Task details.
On how many lines of these entries does the word "rewritten" occur? State the number alone.

Data to examine.
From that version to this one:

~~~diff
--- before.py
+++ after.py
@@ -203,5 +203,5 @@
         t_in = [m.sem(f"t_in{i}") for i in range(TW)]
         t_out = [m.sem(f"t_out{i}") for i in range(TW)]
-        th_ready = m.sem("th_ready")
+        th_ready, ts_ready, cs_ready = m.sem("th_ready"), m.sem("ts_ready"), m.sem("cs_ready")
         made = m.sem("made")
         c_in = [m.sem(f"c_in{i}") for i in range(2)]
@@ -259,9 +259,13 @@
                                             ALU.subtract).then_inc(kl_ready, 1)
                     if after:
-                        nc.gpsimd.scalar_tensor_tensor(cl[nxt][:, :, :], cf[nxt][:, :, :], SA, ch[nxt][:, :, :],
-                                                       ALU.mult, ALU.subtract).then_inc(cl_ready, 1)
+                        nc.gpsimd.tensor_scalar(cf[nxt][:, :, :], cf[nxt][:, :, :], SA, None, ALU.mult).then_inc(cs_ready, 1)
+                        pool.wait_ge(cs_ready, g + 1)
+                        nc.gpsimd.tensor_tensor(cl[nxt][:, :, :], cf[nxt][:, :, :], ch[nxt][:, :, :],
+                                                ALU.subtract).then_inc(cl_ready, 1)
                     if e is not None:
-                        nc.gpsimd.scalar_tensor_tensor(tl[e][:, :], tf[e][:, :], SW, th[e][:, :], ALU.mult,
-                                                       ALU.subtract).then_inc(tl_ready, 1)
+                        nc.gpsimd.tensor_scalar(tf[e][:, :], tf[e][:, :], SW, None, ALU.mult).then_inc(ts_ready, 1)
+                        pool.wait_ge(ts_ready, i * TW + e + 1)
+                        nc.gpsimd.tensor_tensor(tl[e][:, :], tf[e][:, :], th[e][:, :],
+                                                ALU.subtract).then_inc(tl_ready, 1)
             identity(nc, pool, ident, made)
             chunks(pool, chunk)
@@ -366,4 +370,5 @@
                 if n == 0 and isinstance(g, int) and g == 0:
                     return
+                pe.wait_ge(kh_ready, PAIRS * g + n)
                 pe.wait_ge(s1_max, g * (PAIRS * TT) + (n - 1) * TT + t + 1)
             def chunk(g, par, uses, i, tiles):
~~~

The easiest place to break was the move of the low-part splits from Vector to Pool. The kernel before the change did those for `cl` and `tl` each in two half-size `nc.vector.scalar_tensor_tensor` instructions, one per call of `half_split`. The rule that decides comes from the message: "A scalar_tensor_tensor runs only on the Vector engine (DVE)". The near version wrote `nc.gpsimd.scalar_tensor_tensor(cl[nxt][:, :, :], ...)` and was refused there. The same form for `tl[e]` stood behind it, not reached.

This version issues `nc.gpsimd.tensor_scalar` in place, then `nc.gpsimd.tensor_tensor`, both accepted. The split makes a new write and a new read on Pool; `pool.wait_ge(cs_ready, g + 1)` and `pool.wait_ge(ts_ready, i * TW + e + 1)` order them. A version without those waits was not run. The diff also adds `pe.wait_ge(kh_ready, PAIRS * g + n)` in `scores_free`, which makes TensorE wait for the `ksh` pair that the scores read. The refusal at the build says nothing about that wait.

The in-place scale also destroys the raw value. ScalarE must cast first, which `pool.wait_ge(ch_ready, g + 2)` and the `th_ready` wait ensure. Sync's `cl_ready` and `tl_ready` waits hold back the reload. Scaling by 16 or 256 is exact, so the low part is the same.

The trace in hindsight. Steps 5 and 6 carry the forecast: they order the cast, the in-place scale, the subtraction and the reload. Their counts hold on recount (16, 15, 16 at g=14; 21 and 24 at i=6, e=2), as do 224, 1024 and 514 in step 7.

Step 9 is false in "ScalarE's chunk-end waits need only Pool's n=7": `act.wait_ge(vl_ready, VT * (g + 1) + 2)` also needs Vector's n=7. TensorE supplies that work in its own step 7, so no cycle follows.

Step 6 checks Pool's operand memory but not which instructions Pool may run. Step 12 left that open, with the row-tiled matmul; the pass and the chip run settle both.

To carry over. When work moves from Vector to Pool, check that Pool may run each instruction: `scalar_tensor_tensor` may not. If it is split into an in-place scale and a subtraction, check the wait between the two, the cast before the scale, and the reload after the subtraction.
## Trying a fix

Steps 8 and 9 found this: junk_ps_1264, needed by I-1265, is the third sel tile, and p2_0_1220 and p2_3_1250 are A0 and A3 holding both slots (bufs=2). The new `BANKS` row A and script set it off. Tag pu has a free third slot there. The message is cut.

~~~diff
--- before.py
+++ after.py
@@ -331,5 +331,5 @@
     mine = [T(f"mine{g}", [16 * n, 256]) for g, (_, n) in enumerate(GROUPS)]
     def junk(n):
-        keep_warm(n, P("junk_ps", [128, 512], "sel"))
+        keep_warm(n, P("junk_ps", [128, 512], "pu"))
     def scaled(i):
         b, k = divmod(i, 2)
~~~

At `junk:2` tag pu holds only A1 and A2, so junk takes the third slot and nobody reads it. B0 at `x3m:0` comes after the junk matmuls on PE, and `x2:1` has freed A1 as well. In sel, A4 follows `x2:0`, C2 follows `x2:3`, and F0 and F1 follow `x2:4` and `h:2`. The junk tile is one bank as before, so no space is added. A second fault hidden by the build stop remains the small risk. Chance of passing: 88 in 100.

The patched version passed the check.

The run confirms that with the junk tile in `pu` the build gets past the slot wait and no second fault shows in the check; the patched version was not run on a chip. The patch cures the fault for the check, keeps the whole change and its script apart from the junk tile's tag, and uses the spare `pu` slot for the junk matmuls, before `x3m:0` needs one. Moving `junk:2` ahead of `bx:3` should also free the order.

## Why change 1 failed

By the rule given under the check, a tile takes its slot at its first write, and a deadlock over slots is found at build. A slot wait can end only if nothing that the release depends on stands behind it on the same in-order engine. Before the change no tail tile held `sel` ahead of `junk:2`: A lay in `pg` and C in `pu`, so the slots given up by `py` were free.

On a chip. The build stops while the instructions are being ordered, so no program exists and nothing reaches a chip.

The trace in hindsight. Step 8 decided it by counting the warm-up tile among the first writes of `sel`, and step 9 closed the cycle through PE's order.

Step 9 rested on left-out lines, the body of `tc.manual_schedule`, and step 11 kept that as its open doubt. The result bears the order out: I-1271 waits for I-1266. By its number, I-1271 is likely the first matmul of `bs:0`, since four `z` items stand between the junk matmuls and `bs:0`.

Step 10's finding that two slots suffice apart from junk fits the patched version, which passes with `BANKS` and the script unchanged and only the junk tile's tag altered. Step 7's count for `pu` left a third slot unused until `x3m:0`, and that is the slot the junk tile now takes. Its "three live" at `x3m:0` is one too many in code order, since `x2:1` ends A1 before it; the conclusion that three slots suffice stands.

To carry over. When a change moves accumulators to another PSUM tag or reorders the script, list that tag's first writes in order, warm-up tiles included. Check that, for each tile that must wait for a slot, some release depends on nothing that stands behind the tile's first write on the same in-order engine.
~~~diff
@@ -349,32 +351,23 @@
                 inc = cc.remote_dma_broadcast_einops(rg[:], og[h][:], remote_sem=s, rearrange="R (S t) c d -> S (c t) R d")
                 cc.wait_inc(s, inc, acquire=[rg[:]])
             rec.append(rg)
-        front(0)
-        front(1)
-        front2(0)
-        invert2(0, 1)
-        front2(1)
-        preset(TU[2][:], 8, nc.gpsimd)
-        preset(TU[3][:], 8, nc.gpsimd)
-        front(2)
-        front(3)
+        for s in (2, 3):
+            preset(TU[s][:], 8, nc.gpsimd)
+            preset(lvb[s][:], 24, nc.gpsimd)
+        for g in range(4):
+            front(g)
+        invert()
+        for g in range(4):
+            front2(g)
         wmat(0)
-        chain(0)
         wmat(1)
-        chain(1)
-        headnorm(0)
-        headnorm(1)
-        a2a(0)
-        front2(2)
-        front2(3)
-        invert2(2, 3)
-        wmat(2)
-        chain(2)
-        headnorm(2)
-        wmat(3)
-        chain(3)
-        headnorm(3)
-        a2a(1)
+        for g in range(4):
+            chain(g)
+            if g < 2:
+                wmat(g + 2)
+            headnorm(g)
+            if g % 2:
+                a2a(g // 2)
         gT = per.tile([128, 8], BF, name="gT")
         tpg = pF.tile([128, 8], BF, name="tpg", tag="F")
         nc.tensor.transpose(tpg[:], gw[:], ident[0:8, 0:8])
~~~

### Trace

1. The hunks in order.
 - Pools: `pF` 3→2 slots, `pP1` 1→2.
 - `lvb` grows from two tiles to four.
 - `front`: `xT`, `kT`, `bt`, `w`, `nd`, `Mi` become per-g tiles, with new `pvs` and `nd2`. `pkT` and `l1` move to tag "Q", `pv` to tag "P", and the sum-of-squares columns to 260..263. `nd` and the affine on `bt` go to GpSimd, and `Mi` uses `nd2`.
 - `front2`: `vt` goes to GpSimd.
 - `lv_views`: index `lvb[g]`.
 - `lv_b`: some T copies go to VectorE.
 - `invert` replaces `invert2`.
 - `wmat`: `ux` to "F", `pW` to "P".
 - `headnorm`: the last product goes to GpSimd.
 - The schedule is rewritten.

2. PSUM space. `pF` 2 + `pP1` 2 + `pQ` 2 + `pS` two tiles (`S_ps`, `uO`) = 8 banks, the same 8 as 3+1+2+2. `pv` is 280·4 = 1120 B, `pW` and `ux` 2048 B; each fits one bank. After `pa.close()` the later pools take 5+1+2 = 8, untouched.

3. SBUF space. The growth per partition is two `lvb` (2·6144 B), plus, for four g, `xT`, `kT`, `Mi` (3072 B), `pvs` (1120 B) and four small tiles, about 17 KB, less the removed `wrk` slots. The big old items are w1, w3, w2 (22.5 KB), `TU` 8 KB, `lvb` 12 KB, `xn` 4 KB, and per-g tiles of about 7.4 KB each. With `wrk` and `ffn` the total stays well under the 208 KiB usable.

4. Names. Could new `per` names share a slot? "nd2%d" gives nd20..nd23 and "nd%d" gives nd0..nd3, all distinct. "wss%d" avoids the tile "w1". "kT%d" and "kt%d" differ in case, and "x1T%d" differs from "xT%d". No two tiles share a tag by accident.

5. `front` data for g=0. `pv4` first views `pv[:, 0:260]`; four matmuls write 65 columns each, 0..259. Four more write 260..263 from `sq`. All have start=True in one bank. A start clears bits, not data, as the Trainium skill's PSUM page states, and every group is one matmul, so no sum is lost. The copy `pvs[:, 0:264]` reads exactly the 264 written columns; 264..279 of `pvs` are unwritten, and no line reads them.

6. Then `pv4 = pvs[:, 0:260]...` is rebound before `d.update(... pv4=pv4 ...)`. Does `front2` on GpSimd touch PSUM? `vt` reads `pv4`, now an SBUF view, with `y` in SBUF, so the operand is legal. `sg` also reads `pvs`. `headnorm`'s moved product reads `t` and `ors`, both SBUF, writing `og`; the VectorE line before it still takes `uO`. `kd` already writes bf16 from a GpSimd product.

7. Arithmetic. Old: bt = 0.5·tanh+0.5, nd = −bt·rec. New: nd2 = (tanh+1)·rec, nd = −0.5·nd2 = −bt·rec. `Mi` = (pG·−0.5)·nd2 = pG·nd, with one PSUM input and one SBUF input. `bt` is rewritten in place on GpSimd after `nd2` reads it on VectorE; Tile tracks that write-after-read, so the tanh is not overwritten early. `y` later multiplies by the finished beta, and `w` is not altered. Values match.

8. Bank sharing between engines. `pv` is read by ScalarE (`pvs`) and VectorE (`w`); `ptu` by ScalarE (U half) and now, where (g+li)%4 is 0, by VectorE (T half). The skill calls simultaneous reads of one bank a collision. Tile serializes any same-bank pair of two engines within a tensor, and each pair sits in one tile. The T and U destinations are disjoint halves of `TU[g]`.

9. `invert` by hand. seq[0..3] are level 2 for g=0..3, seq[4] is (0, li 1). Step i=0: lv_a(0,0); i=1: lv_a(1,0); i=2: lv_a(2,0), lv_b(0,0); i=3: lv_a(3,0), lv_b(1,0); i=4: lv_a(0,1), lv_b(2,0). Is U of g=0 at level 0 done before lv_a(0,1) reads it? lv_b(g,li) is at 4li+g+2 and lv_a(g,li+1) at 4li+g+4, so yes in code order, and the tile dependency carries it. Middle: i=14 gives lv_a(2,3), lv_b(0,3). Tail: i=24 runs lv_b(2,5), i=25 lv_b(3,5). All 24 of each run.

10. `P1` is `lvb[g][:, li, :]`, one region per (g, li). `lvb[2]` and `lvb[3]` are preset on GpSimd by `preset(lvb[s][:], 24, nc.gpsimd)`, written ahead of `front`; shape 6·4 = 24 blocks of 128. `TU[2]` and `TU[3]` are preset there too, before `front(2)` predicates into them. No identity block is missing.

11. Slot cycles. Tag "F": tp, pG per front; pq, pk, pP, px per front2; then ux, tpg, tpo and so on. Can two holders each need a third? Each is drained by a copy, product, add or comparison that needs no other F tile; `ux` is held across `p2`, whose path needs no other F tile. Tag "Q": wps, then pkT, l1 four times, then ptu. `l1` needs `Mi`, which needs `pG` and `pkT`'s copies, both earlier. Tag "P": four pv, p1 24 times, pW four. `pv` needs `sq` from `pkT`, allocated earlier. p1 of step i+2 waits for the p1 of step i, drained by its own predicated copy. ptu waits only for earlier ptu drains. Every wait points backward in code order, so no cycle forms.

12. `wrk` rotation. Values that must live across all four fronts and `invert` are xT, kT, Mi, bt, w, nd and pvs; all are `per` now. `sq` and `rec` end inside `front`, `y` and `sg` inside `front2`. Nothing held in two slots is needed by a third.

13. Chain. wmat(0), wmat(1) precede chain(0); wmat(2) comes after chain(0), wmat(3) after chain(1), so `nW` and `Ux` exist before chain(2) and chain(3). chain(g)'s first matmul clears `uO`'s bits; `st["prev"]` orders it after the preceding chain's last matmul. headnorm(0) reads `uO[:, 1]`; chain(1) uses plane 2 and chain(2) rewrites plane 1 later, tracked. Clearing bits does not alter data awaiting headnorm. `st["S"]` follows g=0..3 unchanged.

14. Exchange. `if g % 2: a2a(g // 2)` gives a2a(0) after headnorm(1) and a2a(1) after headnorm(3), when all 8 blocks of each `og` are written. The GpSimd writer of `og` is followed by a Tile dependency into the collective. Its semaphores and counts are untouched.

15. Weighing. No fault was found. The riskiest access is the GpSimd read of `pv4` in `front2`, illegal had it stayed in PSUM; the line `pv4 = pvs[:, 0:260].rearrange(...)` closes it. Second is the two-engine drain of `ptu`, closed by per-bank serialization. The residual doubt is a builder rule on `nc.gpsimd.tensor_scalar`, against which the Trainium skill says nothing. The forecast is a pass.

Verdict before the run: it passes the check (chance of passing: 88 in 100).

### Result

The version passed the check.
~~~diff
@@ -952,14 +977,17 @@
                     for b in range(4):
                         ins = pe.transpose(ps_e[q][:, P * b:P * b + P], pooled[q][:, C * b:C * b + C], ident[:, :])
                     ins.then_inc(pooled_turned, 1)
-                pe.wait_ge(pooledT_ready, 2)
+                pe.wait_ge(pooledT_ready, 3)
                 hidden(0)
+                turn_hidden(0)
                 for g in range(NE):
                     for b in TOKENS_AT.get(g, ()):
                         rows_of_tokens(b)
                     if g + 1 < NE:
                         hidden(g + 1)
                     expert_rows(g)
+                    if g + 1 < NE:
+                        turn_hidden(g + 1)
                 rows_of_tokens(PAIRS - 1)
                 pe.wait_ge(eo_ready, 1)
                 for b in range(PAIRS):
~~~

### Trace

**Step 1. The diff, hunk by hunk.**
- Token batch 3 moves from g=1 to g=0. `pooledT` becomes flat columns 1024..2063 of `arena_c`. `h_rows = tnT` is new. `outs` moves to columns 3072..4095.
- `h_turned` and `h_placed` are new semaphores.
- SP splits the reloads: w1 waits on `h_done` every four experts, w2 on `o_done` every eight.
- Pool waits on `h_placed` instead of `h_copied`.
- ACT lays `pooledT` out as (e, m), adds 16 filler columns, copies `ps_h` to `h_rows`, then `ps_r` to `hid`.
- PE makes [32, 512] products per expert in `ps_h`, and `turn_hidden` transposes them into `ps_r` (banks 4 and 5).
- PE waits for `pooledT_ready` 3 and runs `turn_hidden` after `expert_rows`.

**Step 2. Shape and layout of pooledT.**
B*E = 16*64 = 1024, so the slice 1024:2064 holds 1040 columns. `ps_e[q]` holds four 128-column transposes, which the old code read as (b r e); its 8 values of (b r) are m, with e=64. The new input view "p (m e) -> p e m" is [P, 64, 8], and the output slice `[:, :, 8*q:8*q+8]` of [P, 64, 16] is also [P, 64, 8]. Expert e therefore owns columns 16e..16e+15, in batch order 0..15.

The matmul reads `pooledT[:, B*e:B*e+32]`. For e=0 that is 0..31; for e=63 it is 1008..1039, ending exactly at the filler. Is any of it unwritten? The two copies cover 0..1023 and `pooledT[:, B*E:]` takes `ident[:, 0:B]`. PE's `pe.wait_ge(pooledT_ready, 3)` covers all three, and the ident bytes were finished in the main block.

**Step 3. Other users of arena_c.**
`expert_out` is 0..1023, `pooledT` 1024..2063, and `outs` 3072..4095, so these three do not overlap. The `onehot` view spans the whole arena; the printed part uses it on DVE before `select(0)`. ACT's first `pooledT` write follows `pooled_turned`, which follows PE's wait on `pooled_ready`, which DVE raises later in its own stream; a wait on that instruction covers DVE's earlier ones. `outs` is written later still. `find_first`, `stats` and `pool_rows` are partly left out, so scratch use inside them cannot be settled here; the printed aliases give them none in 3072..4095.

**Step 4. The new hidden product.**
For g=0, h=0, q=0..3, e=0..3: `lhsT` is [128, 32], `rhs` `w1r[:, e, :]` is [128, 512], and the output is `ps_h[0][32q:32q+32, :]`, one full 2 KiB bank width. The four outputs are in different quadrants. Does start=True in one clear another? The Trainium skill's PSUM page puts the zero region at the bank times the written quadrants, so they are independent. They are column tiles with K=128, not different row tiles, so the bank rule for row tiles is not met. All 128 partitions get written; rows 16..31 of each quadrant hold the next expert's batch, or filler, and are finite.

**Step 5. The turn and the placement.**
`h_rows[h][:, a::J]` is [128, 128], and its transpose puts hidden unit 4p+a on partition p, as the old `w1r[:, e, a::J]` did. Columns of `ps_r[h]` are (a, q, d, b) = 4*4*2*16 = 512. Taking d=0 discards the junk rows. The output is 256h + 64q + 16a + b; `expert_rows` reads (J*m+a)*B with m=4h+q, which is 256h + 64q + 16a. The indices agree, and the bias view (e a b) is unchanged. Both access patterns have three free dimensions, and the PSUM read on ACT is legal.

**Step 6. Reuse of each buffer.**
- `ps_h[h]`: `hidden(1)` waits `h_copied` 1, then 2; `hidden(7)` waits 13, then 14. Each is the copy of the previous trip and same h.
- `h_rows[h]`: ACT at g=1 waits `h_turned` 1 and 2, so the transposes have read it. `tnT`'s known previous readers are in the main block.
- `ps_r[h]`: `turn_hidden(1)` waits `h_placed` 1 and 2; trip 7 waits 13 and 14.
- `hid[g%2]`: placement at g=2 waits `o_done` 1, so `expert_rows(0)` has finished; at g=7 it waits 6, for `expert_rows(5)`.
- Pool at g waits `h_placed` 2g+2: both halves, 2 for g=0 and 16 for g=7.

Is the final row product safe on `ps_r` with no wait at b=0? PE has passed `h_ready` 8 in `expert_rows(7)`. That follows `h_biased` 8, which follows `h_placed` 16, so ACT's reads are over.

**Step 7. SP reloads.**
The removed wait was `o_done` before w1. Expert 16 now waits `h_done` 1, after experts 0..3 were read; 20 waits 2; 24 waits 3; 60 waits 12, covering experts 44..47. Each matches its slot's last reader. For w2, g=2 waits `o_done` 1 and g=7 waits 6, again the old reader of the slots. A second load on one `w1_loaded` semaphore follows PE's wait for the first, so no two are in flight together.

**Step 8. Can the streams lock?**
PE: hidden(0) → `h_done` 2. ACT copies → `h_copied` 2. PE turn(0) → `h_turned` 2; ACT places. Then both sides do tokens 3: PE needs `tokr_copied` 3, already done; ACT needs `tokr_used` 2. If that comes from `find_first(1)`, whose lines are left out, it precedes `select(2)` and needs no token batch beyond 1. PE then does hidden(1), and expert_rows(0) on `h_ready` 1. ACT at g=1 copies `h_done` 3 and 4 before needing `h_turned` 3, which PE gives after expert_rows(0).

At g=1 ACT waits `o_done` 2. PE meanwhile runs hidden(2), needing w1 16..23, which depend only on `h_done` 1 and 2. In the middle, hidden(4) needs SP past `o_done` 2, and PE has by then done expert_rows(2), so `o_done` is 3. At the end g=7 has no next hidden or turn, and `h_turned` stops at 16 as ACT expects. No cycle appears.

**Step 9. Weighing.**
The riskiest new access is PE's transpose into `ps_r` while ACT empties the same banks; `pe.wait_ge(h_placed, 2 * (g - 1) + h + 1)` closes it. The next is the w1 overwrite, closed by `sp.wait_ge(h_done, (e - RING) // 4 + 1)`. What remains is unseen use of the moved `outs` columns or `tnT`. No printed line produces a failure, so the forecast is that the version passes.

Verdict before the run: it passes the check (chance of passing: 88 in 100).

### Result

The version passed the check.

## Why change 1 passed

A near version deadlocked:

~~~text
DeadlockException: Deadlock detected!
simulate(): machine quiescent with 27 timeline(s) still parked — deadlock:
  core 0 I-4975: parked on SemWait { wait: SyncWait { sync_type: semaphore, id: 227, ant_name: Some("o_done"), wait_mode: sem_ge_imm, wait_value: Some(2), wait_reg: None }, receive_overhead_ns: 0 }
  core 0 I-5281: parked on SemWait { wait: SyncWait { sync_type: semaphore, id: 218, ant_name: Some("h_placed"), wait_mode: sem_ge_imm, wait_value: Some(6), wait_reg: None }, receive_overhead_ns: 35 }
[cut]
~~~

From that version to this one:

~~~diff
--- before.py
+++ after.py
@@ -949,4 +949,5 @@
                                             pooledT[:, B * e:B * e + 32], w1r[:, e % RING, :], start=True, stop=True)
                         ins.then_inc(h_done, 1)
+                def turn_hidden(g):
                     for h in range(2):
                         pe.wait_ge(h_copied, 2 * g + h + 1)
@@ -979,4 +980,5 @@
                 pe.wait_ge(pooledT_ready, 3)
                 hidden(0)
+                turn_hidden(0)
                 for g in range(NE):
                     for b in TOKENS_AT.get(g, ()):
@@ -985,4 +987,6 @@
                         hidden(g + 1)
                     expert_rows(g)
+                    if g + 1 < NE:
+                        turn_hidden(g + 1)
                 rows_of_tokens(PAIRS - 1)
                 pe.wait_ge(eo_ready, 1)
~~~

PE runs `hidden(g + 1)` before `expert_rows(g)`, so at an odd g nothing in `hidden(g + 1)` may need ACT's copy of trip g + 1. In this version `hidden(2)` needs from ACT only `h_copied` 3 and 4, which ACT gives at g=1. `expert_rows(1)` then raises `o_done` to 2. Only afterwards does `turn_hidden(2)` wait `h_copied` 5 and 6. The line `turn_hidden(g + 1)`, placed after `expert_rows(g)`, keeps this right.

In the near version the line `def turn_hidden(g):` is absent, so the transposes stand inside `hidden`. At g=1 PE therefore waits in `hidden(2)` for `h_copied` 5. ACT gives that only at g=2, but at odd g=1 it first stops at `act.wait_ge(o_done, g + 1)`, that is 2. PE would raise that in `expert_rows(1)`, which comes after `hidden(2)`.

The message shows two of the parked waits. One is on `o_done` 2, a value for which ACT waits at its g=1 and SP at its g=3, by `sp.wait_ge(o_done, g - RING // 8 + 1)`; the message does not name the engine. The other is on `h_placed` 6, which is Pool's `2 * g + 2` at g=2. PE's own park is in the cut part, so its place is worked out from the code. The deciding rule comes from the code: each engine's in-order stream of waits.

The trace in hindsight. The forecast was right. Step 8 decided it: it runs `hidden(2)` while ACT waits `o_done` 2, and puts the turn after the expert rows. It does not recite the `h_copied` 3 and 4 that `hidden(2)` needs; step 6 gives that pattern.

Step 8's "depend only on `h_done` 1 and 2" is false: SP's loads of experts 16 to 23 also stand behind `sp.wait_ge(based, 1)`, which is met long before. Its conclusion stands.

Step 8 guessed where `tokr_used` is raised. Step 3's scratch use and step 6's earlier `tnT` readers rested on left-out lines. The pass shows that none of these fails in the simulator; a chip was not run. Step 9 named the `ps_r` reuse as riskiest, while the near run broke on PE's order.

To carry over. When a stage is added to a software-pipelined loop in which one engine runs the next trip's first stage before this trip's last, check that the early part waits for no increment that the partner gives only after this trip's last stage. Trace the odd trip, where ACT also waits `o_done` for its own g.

Task output.
2